Infrastructure collapse risks are also noted.
These conditions create unsafe residential environments.
They also elevate health risks.
| Metric | Watchlist | Citywide |
|---|---|---|
| B hazardous violations per unit | 4.5 | 0.8 |
| C immediately hazardous violations per unit | 2.5 | 0.2 |
Disruption Measured in Violations
Across 691 buildings housing 15,739 units, records show an average 122 open HPD violations per building from November 2024 to October 2025.
Severity clusters across properties.
B-level rates are 5.6 times higher and C-level rates are 12.5 times higher than citywide, signaling systemic neglect.

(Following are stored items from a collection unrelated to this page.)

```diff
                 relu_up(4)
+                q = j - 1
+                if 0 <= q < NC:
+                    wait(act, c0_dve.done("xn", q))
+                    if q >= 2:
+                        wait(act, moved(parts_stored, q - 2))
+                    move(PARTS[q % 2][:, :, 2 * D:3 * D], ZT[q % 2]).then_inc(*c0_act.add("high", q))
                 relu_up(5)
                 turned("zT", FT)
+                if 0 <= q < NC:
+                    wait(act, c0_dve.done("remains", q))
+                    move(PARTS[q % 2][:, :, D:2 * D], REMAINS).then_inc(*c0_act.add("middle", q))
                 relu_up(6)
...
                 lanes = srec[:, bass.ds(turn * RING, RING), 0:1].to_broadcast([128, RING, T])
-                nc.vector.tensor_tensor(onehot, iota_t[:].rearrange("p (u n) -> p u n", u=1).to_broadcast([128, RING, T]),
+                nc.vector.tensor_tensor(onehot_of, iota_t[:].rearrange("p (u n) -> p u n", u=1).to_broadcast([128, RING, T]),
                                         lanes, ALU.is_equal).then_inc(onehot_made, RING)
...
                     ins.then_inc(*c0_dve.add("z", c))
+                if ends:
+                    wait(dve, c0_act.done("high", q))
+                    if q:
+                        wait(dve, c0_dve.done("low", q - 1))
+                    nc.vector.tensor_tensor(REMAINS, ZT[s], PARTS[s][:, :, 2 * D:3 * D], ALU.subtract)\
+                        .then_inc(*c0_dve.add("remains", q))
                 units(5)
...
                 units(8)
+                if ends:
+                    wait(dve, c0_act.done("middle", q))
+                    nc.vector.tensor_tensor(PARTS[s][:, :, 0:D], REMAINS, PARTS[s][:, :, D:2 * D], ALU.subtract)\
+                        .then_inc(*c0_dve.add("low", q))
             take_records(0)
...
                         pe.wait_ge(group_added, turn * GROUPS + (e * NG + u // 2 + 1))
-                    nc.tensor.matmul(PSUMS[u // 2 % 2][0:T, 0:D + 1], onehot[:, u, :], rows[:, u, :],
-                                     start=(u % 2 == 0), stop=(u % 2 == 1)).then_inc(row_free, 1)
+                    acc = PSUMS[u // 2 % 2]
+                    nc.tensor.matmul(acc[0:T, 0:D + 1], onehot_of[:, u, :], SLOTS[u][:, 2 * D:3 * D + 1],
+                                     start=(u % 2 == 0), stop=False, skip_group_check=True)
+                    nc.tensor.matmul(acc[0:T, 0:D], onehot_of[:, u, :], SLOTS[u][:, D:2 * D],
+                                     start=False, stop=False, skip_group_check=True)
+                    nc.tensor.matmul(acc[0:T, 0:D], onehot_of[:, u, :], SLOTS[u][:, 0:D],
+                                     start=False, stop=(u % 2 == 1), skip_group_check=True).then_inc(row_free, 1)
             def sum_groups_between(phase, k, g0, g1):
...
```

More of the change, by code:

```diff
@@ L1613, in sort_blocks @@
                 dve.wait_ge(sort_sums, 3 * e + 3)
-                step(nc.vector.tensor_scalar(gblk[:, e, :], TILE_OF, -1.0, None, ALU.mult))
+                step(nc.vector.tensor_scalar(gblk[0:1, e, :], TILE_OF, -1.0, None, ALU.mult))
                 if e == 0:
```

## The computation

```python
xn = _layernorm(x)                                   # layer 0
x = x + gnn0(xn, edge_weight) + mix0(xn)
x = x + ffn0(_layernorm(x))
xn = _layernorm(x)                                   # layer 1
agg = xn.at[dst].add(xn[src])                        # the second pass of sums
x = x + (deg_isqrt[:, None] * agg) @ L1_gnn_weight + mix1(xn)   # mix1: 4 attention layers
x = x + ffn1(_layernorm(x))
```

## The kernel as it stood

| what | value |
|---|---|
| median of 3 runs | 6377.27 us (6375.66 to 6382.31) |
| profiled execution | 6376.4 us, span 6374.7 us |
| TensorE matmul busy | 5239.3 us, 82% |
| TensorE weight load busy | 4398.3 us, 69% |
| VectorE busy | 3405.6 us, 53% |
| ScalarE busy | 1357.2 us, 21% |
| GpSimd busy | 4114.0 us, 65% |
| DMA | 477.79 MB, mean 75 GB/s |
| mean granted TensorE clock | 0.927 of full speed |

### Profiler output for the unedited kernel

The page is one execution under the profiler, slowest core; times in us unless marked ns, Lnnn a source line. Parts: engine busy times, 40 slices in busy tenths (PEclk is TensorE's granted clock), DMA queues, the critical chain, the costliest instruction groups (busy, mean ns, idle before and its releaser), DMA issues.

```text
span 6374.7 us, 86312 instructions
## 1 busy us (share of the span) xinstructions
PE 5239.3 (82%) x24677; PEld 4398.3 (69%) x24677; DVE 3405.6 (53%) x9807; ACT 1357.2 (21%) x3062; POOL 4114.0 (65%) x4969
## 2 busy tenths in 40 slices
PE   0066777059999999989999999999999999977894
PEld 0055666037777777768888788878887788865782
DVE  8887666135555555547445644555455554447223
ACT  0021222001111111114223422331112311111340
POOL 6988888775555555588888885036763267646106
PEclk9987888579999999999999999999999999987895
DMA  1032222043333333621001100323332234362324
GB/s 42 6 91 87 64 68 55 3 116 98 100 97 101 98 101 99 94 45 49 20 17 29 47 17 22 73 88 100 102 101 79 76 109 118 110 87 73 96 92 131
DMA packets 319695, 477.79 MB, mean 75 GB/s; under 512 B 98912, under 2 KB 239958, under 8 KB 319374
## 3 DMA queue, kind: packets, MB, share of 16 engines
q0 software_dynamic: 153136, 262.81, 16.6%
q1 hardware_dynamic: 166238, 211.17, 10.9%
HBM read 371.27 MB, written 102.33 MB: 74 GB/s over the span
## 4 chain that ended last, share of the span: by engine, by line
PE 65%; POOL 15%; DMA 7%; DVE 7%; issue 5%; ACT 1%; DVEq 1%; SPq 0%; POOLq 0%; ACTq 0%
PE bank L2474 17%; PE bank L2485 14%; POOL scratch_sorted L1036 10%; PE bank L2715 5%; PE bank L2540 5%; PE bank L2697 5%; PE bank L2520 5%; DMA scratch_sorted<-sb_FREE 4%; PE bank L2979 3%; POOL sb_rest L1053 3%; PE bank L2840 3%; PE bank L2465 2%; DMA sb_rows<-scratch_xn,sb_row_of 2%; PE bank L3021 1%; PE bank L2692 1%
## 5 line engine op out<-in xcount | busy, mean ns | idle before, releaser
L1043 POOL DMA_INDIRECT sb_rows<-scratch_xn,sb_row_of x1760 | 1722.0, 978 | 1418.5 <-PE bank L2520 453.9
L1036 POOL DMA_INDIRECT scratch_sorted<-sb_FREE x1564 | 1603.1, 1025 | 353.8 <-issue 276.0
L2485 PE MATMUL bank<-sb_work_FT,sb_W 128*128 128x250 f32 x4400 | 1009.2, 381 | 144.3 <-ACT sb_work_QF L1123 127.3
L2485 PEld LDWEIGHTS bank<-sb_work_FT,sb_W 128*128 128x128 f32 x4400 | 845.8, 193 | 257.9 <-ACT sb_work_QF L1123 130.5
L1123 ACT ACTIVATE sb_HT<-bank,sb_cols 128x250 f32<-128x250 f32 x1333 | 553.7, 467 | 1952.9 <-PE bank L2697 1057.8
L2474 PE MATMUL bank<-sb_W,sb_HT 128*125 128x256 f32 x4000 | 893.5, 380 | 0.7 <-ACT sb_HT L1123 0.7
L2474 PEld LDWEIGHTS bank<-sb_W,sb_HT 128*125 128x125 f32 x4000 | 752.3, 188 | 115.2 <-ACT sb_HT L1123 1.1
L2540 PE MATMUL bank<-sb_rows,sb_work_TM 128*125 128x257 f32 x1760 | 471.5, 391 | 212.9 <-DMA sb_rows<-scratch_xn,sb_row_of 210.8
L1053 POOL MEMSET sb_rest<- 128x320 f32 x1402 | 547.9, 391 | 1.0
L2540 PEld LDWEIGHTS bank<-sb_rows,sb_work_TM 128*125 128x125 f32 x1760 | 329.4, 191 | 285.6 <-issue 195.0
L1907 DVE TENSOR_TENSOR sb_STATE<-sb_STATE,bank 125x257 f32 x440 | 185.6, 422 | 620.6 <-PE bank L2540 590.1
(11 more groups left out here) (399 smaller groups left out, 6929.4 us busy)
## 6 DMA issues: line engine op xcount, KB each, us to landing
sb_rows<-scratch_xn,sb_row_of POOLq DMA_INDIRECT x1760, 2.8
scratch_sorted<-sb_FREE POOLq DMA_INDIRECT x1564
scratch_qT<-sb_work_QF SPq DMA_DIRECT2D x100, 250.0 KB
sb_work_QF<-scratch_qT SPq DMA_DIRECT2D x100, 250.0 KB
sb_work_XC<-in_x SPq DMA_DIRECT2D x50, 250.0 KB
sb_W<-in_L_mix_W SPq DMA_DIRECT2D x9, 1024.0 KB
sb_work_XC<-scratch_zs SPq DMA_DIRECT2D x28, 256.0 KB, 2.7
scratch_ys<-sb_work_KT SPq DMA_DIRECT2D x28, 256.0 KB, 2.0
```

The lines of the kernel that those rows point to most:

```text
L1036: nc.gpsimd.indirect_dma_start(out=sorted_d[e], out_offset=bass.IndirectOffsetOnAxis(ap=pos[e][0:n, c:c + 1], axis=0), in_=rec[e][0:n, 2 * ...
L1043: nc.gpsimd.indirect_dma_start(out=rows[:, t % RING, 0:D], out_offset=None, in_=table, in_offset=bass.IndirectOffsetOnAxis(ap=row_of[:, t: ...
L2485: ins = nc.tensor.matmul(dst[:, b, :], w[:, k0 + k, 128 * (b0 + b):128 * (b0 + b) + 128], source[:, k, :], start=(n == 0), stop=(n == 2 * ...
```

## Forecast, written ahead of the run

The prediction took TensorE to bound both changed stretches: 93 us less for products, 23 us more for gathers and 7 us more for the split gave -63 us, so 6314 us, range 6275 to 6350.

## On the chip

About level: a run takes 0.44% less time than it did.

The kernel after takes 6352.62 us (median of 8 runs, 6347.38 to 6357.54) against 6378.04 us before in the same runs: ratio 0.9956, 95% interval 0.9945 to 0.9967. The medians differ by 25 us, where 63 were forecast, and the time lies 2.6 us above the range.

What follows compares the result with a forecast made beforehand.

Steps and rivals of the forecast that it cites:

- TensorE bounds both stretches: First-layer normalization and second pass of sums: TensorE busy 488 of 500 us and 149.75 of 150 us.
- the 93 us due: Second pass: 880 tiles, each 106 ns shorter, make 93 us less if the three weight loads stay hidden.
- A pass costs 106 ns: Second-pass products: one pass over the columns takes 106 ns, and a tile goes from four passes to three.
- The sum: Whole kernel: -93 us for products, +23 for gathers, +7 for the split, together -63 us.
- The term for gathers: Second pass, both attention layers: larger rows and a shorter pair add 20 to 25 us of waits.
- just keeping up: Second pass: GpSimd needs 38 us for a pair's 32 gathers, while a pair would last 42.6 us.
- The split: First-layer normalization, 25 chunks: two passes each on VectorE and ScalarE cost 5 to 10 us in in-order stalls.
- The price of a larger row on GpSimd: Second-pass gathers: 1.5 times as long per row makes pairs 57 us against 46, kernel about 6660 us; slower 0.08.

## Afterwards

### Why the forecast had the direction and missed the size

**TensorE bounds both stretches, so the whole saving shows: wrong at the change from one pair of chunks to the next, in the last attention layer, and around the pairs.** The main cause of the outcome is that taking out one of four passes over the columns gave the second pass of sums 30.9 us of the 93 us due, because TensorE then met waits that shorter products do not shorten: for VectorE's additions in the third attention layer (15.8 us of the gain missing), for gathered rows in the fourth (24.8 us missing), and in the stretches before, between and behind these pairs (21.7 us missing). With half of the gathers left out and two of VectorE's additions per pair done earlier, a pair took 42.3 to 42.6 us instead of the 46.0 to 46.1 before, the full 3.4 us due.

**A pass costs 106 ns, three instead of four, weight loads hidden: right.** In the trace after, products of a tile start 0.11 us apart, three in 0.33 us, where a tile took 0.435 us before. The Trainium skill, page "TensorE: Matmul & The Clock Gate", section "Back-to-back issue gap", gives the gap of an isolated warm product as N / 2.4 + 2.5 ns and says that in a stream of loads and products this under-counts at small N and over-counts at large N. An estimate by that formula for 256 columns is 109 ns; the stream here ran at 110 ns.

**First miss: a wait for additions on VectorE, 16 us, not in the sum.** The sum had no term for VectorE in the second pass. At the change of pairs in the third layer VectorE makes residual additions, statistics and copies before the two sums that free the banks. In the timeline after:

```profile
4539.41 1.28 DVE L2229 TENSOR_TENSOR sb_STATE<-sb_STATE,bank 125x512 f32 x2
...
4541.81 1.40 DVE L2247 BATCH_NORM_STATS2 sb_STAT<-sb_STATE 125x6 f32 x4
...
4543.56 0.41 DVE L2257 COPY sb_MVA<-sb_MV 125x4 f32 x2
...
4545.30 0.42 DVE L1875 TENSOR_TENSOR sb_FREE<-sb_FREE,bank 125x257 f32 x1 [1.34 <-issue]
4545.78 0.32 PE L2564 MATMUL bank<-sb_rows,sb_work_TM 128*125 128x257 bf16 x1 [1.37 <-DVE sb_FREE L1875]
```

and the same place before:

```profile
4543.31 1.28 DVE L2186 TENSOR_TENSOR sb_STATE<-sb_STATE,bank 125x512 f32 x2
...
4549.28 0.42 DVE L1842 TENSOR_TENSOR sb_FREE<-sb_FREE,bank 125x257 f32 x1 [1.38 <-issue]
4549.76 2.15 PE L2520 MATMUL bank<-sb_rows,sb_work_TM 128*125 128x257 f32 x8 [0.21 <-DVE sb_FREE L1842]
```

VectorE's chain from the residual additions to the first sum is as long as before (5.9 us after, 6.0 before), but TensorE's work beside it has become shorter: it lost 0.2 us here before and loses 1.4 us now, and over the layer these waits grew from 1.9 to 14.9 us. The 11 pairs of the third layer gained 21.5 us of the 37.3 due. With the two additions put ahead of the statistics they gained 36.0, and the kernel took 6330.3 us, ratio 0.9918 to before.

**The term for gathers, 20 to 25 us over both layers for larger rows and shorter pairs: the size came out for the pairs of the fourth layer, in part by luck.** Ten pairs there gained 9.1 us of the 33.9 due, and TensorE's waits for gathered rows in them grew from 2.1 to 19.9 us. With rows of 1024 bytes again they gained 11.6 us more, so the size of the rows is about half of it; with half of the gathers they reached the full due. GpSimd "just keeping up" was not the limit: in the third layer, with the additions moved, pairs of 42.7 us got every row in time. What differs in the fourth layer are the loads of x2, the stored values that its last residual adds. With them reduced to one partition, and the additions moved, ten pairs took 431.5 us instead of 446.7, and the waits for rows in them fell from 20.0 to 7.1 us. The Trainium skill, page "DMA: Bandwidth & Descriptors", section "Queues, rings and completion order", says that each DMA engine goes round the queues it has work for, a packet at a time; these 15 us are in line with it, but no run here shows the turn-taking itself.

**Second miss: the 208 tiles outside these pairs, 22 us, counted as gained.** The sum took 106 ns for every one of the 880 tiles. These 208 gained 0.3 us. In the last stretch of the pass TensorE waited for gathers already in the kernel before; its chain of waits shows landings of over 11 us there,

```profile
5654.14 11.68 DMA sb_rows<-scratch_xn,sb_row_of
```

What Tenants Can Do Next: Complaints, Organizing, City Leverage
Documentation becomes leverage when tenants turn daily breakdowns into official records and public pressure.
Complaint Paper Trails
HPD and 311
Reports to HPD or 311 create a record of heat outages, hot water failures, and rodents.
Filing multiple reports can help keep violations open in HPD data used for the December 2024 to November 2025 ranking.

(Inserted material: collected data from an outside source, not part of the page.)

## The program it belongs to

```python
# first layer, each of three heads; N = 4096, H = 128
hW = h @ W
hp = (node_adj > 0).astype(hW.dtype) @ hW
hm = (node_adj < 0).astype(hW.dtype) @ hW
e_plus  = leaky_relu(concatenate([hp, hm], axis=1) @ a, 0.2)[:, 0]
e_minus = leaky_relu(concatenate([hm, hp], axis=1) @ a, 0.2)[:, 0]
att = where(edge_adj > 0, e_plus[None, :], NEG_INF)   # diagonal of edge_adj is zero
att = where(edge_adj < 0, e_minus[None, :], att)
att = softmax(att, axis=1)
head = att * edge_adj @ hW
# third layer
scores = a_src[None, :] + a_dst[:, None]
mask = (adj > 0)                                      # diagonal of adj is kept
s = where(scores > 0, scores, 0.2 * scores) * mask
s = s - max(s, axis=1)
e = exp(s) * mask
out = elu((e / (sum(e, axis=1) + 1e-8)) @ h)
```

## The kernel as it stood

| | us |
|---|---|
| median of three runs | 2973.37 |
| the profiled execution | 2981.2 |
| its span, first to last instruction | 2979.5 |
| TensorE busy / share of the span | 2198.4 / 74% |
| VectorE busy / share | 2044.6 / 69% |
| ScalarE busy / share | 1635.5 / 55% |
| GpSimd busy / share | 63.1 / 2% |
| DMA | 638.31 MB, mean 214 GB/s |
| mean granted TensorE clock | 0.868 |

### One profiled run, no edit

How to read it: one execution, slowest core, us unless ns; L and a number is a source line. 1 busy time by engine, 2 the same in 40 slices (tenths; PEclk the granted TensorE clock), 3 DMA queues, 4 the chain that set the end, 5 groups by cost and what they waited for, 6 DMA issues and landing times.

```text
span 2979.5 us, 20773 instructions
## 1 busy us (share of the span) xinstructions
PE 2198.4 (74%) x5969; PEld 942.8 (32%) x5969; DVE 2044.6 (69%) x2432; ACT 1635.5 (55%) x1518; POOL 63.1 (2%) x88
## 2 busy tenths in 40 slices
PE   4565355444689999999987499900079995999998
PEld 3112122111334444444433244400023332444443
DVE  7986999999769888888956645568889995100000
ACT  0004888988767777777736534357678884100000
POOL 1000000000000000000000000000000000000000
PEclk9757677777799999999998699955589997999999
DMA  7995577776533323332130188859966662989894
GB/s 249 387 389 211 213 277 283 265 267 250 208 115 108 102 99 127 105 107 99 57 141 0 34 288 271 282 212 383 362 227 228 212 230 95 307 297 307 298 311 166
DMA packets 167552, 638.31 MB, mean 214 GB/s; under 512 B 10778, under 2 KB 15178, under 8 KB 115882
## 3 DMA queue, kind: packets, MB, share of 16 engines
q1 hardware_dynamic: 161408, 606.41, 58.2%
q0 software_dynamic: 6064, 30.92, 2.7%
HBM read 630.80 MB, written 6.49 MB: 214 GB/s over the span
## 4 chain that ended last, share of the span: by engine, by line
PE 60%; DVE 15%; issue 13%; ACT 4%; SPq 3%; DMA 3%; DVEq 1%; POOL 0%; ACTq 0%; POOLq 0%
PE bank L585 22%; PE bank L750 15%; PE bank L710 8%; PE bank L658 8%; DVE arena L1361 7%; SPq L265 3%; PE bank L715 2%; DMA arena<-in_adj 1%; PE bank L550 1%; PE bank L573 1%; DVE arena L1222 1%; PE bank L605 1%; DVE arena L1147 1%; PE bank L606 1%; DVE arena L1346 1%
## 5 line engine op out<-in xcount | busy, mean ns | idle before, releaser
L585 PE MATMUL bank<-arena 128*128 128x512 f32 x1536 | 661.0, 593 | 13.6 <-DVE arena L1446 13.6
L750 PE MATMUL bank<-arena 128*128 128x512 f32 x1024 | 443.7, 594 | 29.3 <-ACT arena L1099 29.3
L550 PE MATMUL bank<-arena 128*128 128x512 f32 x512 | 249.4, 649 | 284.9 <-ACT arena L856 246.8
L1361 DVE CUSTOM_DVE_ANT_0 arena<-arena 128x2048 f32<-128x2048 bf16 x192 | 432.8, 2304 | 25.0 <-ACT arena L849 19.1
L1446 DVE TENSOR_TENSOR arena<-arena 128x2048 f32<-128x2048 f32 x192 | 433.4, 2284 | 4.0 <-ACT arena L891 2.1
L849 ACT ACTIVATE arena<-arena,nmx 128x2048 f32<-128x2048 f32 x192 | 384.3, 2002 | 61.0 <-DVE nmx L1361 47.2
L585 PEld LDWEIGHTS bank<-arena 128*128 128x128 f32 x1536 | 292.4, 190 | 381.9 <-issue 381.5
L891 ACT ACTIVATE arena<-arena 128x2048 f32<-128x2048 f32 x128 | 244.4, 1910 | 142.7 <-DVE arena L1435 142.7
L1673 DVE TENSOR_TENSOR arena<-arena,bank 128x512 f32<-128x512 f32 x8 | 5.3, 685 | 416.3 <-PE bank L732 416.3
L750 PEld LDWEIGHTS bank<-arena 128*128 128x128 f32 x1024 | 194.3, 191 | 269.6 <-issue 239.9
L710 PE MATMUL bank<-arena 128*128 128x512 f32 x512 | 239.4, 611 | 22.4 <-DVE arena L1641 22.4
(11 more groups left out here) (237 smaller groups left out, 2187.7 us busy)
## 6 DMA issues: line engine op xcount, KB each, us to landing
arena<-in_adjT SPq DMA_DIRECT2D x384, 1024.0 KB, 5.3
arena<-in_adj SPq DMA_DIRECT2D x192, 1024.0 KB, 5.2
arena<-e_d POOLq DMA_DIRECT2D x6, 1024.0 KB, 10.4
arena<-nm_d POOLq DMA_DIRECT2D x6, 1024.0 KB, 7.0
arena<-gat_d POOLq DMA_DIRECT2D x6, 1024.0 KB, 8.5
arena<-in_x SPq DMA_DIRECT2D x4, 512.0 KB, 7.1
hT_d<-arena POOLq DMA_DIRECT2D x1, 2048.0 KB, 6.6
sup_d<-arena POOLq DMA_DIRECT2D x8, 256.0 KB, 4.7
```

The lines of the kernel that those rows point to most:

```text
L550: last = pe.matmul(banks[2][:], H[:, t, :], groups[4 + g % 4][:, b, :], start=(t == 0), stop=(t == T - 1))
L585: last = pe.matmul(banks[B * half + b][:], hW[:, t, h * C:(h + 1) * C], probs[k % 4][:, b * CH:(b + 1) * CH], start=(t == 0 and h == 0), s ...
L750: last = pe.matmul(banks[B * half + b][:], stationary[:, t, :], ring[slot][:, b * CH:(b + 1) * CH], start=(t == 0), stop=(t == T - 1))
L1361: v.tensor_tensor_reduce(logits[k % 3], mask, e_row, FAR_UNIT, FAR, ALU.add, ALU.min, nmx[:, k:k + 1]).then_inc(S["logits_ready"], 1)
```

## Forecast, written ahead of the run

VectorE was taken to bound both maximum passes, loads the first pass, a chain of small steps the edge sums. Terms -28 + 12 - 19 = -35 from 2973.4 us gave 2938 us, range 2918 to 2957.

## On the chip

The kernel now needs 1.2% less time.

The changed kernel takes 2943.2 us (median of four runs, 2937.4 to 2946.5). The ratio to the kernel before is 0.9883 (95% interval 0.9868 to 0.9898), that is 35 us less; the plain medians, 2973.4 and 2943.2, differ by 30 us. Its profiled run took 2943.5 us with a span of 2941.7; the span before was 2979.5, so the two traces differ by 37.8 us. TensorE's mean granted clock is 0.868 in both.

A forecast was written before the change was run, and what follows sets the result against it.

Organizing and City Pressure
Legal Assistance and Coalition Organizing
Canvassing and rallies at watchlist sites such as 80 Woodruff Ave can build tenant networks with groups like Flatbush Tenant Coalition.
In some cities, stronger tenant rules like a 90-day non-renewal notice requirement can give renters more time to organize and respond before a landlord ends a lease.
City leverage can include the Mayor’s Office to Protect Tenants, Rental Rip-Off Hearings, and Clean Hands legislation cited in negotiations.
- Track open violations on the Public Advocate site.
- Use HPD rankings to prioritize high-violation buildings.
- Document repairs after lawsuits or settlements, including A&E Real Estate cases for enforcement.
Assessment
The 2026 NYC Worst Landlord Watchlist reflects rising pressure on the city’s housing enforcement system.
With roughly 5,100 units flagged, the list highlights concentrated risk in a limited number of buildings and owners.
Reported conditions including mold, leaks, and pests signal persistent habitability failures.
Tenant complaints and organizing remain the primary triggers for inspections and penalties.
The watchlist also frames potential leverage for city agencies when targeting litigation, repairs, and expanded oversight over the year.